Вчера вечером пошел в кино на немецкий фильм. Разгневанная публика испустила вопль, едва раздались в зале немецкие слова — бальзам для моей души. На прошлой неделе подожгли газетный киоск за то, что там продавали немецкий журнал. Я тоже опубликовал в нем статью о нуждающихся немецких писателях, живущих на чужбине.
Ощущение временности дает себя знать во всем. Даже в интимных делах. Не надо испытывать ко мне враждебности, чтобы сказать, что я не имею права безгранично пользоваться долготерпением женщины, с которой делю хлеб и постель. Я и сам так думаю — но не смогу кривить душой.
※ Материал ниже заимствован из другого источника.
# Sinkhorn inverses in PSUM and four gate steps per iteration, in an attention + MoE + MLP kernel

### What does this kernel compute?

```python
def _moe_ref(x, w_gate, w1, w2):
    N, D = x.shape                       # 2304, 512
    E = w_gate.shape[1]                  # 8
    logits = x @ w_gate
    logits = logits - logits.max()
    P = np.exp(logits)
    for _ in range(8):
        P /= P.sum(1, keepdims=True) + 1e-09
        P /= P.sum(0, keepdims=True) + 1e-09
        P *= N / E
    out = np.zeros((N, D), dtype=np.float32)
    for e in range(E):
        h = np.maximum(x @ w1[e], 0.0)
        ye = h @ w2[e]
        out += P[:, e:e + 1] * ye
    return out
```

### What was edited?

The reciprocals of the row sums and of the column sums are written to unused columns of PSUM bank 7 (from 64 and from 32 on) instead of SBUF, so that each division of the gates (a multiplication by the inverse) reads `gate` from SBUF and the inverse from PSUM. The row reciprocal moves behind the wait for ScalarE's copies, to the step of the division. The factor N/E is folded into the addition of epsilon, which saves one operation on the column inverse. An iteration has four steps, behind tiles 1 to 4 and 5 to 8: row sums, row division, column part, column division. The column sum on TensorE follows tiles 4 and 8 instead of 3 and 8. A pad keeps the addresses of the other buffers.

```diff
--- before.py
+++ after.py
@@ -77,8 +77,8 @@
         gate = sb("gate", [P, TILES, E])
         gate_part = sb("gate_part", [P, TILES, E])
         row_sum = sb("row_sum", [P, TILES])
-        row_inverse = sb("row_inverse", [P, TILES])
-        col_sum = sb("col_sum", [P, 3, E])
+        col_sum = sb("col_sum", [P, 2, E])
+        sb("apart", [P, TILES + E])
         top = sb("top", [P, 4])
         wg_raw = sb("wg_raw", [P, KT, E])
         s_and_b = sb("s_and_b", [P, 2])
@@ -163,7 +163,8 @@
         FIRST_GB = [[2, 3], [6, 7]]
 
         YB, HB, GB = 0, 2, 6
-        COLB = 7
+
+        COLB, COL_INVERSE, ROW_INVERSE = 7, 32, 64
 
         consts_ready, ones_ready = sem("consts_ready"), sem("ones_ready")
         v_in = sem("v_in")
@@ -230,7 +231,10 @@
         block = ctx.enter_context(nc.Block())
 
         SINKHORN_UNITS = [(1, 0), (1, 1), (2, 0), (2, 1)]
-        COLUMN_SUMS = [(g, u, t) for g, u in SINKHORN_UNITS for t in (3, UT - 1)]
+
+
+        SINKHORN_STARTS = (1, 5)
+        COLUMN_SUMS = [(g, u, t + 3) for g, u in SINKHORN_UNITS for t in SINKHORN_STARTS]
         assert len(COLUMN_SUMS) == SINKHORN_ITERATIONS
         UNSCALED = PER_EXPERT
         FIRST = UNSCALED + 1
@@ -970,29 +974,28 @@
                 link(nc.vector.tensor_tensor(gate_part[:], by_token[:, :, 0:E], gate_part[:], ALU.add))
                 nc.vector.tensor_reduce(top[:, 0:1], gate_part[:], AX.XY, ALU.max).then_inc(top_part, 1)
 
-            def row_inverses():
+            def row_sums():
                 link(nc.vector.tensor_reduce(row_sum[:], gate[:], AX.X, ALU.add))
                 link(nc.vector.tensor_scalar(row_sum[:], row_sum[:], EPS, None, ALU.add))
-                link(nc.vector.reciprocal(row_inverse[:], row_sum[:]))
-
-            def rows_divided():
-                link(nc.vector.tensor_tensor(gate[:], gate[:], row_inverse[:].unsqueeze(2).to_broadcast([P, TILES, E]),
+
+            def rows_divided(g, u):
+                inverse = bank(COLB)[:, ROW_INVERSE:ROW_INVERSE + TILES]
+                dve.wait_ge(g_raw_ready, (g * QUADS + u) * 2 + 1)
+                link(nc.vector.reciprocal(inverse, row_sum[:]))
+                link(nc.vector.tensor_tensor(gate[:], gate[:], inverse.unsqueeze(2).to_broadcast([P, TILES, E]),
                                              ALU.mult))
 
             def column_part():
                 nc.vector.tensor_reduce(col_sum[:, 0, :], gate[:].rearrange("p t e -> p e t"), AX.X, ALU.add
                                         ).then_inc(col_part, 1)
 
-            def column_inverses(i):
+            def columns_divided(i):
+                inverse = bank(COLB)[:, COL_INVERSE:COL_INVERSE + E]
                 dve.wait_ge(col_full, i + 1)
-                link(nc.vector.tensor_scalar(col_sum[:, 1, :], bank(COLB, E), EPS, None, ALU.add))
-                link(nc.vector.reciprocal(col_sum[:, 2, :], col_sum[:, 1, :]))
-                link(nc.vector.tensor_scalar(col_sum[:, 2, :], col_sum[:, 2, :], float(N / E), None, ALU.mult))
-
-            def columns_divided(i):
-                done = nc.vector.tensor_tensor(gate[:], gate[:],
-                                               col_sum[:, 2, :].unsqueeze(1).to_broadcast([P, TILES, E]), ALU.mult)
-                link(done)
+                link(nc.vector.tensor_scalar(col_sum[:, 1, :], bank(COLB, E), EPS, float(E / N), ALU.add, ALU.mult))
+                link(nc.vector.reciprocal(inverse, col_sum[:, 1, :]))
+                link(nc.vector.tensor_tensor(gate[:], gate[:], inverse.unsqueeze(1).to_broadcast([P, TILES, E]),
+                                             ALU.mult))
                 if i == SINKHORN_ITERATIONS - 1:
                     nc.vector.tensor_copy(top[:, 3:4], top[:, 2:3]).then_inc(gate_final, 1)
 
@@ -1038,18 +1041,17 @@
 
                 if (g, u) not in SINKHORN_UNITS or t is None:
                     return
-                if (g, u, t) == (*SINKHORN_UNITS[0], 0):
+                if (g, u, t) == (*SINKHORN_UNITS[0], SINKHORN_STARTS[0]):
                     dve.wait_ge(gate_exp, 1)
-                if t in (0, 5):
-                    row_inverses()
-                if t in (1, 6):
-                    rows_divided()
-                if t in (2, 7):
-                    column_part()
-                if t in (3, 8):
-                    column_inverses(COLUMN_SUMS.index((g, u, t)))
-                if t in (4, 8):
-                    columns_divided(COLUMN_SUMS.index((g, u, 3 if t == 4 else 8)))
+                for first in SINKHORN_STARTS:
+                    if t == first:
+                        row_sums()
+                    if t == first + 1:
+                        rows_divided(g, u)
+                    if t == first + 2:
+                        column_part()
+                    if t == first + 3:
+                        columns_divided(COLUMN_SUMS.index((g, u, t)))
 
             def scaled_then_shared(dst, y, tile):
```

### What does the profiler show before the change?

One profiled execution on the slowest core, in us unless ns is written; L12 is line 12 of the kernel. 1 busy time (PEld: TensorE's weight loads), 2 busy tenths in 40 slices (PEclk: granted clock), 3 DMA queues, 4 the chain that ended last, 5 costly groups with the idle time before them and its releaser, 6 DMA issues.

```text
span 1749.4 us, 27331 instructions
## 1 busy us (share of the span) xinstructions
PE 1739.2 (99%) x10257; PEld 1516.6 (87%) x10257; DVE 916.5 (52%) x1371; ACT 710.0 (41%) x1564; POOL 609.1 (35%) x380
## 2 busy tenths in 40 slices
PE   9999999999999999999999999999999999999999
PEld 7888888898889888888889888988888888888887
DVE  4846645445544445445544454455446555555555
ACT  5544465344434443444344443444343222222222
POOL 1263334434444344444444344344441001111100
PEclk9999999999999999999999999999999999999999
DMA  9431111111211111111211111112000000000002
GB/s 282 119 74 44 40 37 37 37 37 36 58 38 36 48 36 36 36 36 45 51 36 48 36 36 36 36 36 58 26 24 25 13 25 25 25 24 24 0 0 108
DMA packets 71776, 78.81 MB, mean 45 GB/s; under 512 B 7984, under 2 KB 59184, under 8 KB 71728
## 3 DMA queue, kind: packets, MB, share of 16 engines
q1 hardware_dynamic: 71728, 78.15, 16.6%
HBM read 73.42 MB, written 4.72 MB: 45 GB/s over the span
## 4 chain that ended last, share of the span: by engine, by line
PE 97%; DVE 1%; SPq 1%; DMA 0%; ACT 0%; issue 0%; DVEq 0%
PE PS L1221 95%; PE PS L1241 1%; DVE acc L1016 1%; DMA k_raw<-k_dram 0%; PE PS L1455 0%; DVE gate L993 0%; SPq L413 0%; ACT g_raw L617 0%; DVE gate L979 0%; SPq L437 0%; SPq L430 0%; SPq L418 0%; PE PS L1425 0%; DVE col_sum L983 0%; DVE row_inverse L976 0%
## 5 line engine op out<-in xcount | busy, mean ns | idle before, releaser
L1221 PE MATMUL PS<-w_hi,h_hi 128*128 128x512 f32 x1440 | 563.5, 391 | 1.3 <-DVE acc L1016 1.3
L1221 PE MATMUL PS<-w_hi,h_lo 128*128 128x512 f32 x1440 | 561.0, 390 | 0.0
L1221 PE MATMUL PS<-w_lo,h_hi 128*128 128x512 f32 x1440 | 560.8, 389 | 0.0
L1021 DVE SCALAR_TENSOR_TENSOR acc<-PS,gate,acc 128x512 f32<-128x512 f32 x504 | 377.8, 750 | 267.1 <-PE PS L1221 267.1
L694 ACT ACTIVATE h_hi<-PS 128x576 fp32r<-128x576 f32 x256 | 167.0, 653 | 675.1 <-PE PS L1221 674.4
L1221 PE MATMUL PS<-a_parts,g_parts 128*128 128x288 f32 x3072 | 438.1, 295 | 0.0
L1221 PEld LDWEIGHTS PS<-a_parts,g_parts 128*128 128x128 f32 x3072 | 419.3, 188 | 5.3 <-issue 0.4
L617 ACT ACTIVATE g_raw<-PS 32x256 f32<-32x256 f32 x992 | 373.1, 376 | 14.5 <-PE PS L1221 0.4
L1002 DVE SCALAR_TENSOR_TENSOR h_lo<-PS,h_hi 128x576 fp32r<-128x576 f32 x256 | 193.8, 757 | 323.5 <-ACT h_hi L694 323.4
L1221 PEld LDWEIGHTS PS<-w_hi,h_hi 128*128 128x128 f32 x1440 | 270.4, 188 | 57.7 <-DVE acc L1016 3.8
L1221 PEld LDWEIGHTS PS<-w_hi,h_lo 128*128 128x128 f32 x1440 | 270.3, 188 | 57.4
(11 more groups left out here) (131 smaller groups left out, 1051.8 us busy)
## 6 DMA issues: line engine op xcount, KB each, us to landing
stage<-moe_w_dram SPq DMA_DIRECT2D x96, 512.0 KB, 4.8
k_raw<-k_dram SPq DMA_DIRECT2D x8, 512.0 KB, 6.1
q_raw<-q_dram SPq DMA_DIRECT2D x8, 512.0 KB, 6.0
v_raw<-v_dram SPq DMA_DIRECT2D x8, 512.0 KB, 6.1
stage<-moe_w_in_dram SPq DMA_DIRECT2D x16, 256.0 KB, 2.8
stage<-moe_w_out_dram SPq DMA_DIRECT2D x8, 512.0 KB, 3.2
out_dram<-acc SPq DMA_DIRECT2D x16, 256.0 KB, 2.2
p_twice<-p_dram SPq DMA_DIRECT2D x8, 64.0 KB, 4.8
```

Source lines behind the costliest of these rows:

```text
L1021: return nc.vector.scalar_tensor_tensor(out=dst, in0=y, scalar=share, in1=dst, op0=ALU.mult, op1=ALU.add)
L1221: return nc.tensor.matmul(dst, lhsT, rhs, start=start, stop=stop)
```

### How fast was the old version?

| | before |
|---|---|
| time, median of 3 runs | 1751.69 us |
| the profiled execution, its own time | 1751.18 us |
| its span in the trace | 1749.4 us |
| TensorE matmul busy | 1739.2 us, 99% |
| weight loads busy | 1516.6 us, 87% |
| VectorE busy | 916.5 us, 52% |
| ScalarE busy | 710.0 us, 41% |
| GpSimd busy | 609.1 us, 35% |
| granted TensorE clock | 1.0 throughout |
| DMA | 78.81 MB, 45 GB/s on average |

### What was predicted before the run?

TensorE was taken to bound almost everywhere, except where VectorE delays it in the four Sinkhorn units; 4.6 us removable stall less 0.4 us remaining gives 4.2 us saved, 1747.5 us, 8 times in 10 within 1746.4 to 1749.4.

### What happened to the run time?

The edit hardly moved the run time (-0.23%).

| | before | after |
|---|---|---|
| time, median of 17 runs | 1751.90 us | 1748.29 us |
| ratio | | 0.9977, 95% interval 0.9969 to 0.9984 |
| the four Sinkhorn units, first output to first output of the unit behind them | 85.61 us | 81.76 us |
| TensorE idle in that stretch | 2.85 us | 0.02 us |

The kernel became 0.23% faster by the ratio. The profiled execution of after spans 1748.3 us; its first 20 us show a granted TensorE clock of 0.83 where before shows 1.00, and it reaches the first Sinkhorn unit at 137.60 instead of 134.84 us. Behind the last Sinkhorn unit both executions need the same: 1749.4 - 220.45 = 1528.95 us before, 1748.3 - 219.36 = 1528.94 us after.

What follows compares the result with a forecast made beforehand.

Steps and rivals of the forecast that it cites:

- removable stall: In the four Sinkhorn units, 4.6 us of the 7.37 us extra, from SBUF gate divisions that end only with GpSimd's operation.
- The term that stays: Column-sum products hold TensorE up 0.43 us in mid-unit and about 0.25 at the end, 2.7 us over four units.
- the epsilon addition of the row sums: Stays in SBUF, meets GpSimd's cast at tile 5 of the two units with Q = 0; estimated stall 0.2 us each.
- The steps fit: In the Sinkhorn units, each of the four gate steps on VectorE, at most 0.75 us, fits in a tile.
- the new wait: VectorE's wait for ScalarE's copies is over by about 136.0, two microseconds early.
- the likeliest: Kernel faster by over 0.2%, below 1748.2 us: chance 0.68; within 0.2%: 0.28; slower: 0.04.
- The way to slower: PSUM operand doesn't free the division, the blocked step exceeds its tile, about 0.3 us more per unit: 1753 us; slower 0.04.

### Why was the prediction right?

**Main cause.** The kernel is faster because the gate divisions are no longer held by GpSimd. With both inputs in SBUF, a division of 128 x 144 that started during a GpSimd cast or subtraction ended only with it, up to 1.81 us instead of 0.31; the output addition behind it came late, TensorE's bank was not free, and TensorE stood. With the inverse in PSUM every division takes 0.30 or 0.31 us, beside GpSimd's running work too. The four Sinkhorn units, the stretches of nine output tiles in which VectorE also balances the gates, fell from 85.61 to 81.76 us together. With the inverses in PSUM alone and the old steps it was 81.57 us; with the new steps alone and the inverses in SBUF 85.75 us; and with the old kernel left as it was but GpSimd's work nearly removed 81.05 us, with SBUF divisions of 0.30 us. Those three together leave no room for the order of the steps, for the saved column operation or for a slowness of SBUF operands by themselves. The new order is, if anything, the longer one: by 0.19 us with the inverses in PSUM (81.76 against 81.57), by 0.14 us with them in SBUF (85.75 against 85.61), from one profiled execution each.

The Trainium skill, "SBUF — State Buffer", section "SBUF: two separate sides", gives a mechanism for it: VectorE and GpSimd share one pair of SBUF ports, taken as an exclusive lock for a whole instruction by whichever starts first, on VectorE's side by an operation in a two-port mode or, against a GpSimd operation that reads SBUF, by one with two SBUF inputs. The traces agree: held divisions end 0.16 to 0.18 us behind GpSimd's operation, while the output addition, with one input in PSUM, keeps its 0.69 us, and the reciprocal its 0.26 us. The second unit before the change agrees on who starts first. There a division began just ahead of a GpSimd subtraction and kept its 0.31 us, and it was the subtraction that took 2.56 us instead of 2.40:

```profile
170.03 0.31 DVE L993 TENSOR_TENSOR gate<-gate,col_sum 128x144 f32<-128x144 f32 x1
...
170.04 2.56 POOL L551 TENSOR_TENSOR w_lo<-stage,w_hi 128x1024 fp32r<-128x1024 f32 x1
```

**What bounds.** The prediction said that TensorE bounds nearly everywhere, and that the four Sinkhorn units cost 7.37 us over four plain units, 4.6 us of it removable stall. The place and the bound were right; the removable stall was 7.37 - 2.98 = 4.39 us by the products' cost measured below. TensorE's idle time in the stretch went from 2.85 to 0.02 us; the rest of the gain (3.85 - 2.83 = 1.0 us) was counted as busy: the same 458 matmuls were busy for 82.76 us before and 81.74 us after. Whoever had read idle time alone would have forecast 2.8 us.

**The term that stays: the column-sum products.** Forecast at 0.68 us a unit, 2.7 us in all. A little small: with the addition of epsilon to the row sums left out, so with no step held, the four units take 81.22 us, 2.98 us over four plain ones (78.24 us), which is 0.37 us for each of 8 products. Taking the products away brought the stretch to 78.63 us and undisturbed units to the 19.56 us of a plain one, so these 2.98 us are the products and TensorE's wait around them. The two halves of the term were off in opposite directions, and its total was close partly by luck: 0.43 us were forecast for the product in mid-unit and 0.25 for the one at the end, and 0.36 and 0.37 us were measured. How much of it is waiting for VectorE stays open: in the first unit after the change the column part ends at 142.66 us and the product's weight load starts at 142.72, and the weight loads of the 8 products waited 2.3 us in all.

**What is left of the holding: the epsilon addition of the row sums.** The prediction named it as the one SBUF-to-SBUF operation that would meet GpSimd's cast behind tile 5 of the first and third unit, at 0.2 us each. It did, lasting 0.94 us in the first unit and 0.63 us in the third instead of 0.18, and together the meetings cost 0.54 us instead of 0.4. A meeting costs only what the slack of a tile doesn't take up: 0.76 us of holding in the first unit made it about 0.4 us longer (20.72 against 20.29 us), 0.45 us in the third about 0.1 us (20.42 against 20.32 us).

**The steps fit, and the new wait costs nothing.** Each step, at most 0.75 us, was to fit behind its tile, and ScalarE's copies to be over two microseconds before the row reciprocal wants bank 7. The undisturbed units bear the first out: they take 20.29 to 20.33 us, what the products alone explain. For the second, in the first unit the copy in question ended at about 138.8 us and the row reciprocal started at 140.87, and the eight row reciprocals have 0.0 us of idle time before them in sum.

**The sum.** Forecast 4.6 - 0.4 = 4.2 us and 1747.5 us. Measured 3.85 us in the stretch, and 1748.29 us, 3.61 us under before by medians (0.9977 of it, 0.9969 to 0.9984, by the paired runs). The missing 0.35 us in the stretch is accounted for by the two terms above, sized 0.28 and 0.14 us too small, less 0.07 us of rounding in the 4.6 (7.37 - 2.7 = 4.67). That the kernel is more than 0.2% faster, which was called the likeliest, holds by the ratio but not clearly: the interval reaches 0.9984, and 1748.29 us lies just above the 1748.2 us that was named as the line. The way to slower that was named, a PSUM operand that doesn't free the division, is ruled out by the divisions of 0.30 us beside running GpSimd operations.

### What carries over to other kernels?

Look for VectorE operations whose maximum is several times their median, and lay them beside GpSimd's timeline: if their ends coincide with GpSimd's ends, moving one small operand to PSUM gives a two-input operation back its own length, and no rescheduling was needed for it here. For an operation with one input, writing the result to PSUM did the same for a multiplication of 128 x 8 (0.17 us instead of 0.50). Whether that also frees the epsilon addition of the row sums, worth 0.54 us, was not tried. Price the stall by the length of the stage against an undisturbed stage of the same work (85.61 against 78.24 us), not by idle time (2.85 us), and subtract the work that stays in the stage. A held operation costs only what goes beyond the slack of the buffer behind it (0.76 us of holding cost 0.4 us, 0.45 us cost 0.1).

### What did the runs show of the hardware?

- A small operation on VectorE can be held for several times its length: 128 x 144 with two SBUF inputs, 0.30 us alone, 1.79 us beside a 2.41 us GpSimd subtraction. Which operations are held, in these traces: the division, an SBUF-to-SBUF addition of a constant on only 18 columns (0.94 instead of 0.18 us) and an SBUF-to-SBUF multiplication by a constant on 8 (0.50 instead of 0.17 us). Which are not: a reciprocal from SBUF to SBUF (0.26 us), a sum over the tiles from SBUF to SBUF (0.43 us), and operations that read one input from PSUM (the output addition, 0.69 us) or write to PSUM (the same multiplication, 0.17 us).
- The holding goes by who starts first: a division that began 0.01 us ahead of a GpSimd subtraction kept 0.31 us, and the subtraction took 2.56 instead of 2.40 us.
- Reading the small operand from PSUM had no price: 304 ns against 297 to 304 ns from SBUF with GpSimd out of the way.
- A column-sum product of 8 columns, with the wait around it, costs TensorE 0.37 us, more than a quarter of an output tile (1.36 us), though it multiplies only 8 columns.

X. — женщина умная и бесконечно терпеливая. Я не верю ей, когда она соглашается со мной, что теперь не время строить дом и заводить детей. Она делает вид, что ей удобно откладывать все это до той поры, пока прояснятся европейские дела. Но сколько времени сможет она ждать? Ей тридцать два года, а будущее туманно. И несчастная эта женщина, воспитанная среди берлинской богемы самых счастливых и самых безумных лет, не может позволить себе отклониться от бонтона «романише-кафе». Но ведь невероятно, чтобы человек, исполняющий некие секретные поручения в рядах национального движения, хранил верность разнузданной свободе духа, свойственной тем, кто отравлен наркотиками искусства. Проповедуя, будто институт брака более не состоятелен, X. изменяет своим естественным чувствам. Она превозносит идеи, которые я едва удерживаю дрожащей рукой. Трогательна ее потребность защитить меня от людей, твердящих, что я паразит, раз позволяю ей себя кормить, а замуж не беру.
Приверженность X. анархистским идеям не вводит меня в заблуждение. Истинные ее чувства просачиваются наружу в форме внезапно налетающих настроений. Безо всякого предупреждения, словно землетрясение в отдаленном месте, прорывается скорбь о мире, гибнущем на наших глазах. Грустный этот обман рвет мне сердце. Кто лучше меня знает, что ее космическую тоску можно с легкостью утолить. Но не из жестокости не прихожу я ей на помощь.
Я действительно не могу создавать семью, растить детей. Может, во мне таится какой-то глубокий внутренний изъян, а может, это преходящая болезнь. Во всяком случае, здесь и теперь я не могу вообразить себя преданным отцом. Едва я представлю себе картину: ребенок в моих руках, как она тотчас расплывается.